▸ **Work to be completed**:
Work through the data below and copy out every line where "cycle" is found.

▸ **Dataset items**:
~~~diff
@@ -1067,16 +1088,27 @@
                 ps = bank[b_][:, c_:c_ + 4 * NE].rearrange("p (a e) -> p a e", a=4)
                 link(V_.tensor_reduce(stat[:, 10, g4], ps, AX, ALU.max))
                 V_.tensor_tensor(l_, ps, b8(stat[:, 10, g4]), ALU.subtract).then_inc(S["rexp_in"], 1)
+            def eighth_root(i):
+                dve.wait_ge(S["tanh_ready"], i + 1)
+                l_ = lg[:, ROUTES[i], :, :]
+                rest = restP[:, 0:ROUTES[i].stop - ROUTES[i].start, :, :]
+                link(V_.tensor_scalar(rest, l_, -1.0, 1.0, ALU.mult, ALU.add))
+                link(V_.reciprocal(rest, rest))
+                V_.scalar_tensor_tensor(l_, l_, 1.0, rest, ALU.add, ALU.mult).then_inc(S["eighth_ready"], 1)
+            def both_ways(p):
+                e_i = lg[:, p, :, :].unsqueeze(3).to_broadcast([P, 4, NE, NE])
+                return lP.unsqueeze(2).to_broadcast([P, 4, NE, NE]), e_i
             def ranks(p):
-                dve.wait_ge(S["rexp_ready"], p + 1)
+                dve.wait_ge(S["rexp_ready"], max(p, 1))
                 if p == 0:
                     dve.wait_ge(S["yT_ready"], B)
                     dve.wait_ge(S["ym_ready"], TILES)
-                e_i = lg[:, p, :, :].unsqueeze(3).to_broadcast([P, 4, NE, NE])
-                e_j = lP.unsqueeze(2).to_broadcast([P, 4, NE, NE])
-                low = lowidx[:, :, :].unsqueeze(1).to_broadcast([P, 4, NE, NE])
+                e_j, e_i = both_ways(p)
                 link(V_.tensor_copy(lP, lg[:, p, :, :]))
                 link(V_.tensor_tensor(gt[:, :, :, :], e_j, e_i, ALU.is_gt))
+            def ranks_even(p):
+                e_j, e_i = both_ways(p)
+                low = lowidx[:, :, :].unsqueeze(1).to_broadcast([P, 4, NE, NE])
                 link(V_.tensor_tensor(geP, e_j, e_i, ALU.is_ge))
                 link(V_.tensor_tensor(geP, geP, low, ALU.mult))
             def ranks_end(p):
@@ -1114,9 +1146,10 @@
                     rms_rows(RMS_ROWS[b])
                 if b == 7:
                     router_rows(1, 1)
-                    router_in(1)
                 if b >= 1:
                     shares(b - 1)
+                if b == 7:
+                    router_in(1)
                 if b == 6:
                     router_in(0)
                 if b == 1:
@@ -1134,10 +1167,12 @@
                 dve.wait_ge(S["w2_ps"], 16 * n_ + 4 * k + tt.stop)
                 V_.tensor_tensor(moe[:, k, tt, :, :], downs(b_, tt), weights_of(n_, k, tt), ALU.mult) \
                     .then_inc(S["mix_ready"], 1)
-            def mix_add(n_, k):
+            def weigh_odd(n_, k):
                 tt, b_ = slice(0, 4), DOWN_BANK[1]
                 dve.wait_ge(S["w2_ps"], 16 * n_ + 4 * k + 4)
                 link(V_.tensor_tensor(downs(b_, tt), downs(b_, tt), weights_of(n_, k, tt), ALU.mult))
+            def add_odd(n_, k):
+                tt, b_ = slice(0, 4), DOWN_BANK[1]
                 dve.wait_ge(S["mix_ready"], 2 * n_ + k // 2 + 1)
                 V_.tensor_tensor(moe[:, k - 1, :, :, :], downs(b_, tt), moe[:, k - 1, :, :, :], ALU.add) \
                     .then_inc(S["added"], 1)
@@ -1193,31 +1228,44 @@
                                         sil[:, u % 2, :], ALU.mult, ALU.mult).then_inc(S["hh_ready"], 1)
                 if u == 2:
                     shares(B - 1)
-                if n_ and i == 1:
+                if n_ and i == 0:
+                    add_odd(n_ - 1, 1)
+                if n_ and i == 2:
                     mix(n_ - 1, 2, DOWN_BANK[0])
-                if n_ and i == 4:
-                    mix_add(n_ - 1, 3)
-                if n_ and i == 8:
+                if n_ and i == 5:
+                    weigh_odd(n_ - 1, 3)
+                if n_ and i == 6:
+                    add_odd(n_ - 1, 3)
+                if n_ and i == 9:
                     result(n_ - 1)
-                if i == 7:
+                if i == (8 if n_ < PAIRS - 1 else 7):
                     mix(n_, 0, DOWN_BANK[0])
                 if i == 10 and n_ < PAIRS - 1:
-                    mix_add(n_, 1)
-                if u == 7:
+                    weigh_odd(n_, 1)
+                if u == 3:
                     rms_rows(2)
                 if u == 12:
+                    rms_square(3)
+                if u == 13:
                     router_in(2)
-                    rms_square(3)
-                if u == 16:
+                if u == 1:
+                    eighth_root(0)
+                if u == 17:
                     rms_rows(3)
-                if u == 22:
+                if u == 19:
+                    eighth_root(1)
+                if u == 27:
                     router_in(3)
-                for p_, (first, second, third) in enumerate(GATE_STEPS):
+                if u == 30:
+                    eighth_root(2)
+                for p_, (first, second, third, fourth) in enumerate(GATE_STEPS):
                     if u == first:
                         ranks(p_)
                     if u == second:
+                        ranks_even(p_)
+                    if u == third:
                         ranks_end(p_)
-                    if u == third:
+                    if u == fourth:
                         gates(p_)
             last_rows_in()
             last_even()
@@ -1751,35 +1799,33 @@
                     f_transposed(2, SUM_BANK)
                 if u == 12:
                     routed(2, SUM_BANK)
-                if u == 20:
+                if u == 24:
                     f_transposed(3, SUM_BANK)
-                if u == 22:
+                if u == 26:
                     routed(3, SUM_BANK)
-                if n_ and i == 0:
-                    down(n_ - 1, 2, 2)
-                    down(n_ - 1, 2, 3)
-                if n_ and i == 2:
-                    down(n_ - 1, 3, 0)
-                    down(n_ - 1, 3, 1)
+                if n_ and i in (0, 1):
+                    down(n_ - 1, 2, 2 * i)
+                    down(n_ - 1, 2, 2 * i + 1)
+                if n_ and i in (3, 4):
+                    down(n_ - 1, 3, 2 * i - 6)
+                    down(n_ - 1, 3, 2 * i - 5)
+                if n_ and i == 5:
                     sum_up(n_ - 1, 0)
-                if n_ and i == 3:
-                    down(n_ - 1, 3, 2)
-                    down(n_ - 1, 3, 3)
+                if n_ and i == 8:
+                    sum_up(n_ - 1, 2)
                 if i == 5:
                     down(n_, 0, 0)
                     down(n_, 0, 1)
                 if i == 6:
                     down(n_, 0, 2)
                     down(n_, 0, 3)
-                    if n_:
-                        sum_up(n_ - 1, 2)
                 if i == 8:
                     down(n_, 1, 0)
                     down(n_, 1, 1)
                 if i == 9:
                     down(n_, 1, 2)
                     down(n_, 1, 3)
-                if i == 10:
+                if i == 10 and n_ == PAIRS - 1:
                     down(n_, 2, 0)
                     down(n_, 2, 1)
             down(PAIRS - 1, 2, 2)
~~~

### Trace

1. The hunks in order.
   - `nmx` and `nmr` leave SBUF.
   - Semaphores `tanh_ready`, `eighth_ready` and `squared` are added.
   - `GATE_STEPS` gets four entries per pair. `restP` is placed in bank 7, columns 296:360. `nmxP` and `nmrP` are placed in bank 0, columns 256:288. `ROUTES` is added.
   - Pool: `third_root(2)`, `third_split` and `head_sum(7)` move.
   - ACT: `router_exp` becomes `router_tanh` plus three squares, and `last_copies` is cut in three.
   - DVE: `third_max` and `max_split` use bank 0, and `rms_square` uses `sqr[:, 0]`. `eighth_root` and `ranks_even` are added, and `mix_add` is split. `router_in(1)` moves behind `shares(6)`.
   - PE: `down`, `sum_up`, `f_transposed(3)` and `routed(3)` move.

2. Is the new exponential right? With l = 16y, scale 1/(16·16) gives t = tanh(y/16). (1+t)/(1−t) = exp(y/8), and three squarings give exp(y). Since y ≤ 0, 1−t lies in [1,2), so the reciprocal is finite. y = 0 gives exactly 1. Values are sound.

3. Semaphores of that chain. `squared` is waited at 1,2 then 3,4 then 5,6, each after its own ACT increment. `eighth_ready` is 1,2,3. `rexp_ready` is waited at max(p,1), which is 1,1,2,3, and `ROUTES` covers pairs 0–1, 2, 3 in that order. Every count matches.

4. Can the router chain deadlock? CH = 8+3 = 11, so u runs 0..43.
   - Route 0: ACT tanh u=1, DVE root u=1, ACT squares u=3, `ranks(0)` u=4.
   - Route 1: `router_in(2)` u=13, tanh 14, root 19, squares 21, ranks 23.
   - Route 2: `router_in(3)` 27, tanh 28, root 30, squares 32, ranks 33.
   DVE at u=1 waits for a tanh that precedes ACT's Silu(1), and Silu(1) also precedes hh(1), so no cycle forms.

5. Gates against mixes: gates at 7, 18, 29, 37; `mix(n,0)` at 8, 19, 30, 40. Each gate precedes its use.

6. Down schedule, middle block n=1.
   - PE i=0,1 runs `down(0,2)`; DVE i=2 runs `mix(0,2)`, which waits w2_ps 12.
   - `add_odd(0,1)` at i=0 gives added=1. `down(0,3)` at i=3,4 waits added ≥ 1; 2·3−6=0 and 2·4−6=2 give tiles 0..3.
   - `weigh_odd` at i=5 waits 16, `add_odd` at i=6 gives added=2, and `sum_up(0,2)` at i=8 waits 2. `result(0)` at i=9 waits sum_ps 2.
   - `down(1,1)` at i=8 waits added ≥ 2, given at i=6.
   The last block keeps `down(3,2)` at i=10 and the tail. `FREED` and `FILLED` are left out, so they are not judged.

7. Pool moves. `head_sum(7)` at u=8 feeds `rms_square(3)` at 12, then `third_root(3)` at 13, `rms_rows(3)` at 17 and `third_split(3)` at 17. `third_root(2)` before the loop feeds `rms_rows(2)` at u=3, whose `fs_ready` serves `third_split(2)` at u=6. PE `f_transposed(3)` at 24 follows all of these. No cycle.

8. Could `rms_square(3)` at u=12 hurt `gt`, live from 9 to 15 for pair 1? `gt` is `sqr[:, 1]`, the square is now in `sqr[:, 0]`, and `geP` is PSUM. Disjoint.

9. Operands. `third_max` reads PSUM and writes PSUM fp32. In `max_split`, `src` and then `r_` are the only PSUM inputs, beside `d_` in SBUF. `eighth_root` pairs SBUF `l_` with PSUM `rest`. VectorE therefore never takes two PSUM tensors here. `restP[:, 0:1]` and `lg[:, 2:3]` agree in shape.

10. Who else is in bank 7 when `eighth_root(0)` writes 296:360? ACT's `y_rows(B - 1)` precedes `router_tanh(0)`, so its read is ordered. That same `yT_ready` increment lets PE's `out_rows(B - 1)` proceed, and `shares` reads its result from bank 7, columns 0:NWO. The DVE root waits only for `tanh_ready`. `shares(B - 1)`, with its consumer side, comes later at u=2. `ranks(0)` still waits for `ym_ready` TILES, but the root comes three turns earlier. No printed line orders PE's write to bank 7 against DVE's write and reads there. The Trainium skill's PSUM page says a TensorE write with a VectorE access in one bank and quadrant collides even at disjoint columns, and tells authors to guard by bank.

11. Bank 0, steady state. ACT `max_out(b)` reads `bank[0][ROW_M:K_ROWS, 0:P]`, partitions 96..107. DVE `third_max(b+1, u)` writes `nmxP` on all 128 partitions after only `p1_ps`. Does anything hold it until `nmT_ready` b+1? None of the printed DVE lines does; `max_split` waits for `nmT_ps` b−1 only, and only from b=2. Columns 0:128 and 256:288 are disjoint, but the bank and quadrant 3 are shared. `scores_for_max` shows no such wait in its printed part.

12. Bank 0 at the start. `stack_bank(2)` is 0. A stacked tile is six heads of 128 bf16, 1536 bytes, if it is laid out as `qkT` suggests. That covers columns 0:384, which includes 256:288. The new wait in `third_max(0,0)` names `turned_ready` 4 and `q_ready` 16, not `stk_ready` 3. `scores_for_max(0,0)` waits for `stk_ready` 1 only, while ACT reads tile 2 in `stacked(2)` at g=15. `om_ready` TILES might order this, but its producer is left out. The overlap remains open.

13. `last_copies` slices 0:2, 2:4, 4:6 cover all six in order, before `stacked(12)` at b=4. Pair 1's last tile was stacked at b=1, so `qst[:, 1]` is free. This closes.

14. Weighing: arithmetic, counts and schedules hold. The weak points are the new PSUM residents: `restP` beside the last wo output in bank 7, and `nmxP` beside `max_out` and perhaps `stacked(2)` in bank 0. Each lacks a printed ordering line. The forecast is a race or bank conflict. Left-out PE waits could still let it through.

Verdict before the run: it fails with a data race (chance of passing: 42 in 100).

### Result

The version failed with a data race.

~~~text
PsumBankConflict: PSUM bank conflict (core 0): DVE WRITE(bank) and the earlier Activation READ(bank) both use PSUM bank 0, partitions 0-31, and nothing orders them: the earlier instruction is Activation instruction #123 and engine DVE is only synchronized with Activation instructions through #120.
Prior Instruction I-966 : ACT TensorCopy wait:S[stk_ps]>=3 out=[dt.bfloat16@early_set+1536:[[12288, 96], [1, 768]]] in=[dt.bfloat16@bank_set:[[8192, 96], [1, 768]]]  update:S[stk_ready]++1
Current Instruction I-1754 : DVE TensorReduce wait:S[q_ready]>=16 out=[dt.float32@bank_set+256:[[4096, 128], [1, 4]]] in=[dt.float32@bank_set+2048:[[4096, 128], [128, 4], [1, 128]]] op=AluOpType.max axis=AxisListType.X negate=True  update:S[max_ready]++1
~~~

▸ **Answer box**:
   DVE at u=1 waits for a tanh that precedes ACT's Silu(1), and Silu(1) also precedes hh(1), so no cycle forms.
7. Pool moves. `head_sum(7)` at u=8 feeds `rms_square(3)` at 12, then `third_root(3)` at 13, `rms_rows(3)` at 17 and `third_split(3)` at 17. `third_root(2)` before the loop feeds `rms_rows(2)` at u=3, whose `fs_ready` serves `third_split(2)` at u=6. PE `f_transposed(3)` at 24 follows all of these. No cycle.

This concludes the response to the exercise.